Toen de leerlingen dit hoorden, waren ze zeer verwonderd, en zeiden: Wie kan dan zalig worden?
26 And Jesus looking upon [them] said to them, With men this is impossible; but with God all things are possible.
Jesus zag hen aan, en sprak: Bij de mensen is dit onmogelijk; maar bij God is alles mogelijk.
27 Then answered Peter and said unto him, Lo, we have left all, and followed thee; what then shall we have?
Nu nam Petrus het woord, en zeide Hem: Zie, wij hebben alles verlaten, en zijn U gevolgd; wat zullen wij dan ontvangen?
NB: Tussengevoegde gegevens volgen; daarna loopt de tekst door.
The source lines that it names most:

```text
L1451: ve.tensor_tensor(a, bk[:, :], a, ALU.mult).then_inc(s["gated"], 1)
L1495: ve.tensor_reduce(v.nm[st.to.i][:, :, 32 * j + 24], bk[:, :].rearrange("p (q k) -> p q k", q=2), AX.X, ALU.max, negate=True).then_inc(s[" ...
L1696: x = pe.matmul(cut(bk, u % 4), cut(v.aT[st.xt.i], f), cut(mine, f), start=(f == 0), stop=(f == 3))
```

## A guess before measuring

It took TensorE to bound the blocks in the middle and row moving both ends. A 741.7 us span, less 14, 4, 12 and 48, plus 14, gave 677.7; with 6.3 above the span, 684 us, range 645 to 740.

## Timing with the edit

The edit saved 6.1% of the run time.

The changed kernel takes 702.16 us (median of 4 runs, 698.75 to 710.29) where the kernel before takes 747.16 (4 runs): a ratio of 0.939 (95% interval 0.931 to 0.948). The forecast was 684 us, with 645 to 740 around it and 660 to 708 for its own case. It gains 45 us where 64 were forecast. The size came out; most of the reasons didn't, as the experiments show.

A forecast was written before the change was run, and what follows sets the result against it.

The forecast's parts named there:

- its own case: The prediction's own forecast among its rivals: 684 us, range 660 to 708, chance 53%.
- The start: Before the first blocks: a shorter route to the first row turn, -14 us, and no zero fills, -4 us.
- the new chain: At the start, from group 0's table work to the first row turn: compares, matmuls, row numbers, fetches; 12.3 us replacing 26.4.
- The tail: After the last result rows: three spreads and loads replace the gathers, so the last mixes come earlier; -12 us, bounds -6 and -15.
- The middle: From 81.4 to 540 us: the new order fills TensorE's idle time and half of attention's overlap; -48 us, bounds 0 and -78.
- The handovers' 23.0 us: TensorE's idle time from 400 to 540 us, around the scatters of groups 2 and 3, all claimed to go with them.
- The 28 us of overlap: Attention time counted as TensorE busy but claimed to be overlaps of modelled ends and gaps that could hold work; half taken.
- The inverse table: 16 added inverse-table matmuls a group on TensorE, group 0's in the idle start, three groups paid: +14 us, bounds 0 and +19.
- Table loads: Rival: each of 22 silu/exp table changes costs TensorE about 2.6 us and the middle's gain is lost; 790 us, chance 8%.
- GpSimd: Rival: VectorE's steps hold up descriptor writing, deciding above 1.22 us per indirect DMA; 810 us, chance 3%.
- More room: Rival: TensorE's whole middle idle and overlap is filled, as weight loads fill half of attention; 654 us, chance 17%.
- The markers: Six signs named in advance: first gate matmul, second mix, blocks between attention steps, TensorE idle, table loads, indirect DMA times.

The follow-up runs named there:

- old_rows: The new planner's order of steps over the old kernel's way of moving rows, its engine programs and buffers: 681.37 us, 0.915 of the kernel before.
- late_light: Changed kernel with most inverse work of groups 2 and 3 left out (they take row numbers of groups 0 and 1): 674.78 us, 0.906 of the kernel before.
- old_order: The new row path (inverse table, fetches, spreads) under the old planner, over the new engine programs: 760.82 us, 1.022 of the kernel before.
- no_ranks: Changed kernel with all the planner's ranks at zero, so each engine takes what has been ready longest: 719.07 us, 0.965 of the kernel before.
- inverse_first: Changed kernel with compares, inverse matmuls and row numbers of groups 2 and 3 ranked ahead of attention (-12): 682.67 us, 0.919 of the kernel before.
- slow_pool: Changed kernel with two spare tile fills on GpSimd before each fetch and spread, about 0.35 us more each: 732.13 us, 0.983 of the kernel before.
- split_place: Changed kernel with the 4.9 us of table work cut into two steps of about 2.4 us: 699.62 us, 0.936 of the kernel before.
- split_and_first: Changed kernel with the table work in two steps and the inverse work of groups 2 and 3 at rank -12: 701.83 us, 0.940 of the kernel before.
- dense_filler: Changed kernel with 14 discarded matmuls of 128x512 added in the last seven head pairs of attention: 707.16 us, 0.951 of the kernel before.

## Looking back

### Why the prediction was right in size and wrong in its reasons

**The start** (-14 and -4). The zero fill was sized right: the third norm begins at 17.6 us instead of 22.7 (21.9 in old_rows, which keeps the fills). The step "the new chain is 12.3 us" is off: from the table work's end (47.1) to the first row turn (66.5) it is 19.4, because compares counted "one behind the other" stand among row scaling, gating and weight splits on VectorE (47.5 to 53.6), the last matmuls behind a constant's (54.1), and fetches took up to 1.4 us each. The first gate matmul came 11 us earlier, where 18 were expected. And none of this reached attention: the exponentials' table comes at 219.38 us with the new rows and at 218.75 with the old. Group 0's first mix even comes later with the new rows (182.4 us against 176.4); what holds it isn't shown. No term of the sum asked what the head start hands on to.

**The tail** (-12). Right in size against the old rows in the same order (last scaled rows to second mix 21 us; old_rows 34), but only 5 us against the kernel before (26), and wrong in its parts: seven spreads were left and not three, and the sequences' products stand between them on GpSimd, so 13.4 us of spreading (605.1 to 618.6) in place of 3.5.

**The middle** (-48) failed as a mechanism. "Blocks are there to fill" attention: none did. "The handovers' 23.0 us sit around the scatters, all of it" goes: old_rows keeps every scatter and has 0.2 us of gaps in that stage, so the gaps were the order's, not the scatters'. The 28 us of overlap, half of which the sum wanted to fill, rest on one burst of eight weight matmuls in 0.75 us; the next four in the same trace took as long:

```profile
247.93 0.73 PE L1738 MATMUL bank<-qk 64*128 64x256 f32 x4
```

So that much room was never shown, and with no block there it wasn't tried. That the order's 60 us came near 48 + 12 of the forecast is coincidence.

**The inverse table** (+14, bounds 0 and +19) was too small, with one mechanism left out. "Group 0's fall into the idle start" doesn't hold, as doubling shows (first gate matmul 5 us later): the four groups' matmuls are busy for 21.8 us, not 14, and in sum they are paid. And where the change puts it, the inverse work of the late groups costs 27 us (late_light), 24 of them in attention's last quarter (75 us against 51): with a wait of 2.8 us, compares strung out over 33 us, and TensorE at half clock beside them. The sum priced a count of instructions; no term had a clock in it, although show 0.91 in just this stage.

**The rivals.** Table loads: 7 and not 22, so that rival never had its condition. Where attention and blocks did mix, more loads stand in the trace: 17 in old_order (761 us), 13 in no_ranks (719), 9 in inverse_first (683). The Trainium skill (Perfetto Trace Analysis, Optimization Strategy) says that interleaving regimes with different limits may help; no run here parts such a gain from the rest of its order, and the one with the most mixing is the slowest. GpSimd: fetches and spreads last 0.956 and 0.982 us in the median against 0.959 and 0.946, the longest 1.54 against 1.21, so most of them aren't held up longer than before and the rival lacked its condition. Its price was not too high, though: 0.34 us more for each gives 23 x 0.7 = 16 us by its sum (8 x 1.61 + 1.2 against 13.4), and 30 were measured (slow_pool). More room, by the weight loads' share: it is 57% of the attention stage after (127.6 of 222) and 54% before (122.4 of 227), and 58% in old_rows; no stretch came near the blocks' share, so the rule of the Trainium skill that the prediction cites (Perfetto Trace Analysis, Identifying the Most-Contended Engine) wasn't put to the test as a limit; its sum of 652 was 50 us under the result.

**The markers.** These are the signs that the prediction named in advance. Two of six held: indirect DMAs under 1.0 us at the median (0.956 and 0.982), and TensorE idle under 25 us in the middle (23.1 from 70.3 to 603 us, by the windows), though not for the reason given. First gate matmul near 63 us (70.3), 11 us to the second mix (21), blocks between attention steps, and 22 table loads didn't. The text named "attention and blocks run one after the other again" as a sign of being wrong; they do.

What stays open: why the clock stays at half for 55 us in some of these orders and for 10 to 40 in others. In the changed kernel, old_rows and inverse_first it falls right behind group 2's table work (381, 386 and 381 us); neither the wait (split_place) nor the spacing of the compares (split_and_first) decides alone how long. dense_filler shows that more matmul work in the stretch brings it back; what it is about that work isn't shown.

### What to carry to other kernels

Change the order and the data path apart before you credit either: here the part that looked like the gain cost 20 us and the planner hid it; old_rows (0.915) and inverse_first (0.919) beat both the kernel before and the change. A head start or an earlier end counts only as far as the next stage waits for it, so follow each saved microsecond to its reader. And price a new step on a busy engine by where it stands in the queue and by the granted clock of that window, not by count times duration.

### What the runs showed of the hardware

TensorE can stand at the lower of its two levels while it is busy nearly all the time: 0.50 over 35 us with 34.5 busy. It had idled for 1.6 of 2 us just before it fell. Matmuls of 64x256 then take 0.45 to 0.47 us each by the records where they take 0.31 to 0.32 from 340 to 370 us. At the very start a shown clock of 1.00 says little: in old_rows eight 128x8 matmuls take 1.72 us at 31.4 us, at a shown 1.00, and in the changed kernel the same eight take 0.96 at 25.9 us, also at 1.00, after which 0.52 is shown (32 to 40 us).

28 And Jesus said unto them, Verily I say unto you, that ye which have followed me, in the regeneration when the Son of man shall sit on the throne of his glory, ye also shall sit upon twelve thrones, judging the twelve tribes of Israel.
En Jesus sprak tot hen: Voorwaar, Ik zeg u: bij de wedergeboorte, wanneer de Mensenzoon zal zetelen op de troon zijner majesteit, dan zult ook gij, die Mij zijt gevolgd, op twaalf tronen gezeten zijn, en de twaalf stammen van Israël oordelen.
29 And every one that hath left houses, or brethren, or sisters, or father, or mother, or children, or lands, for my name’s sake, shall receive a hundredfold, and shall inherit eternal life. (aiōnios )
En al wie zijn huis, broers of zusters, vader of moeder, vrouw of kinderen of akkers verlaat om mijn Naam, hij zal het honderdvoud ontvangen, en het eeuwige leven verwerven. (aiōnios )
30 But many shall be last [that are] first; and first [that are] last.
Veel eersten zullen laatsten, en laatsten zullen eersten zijn.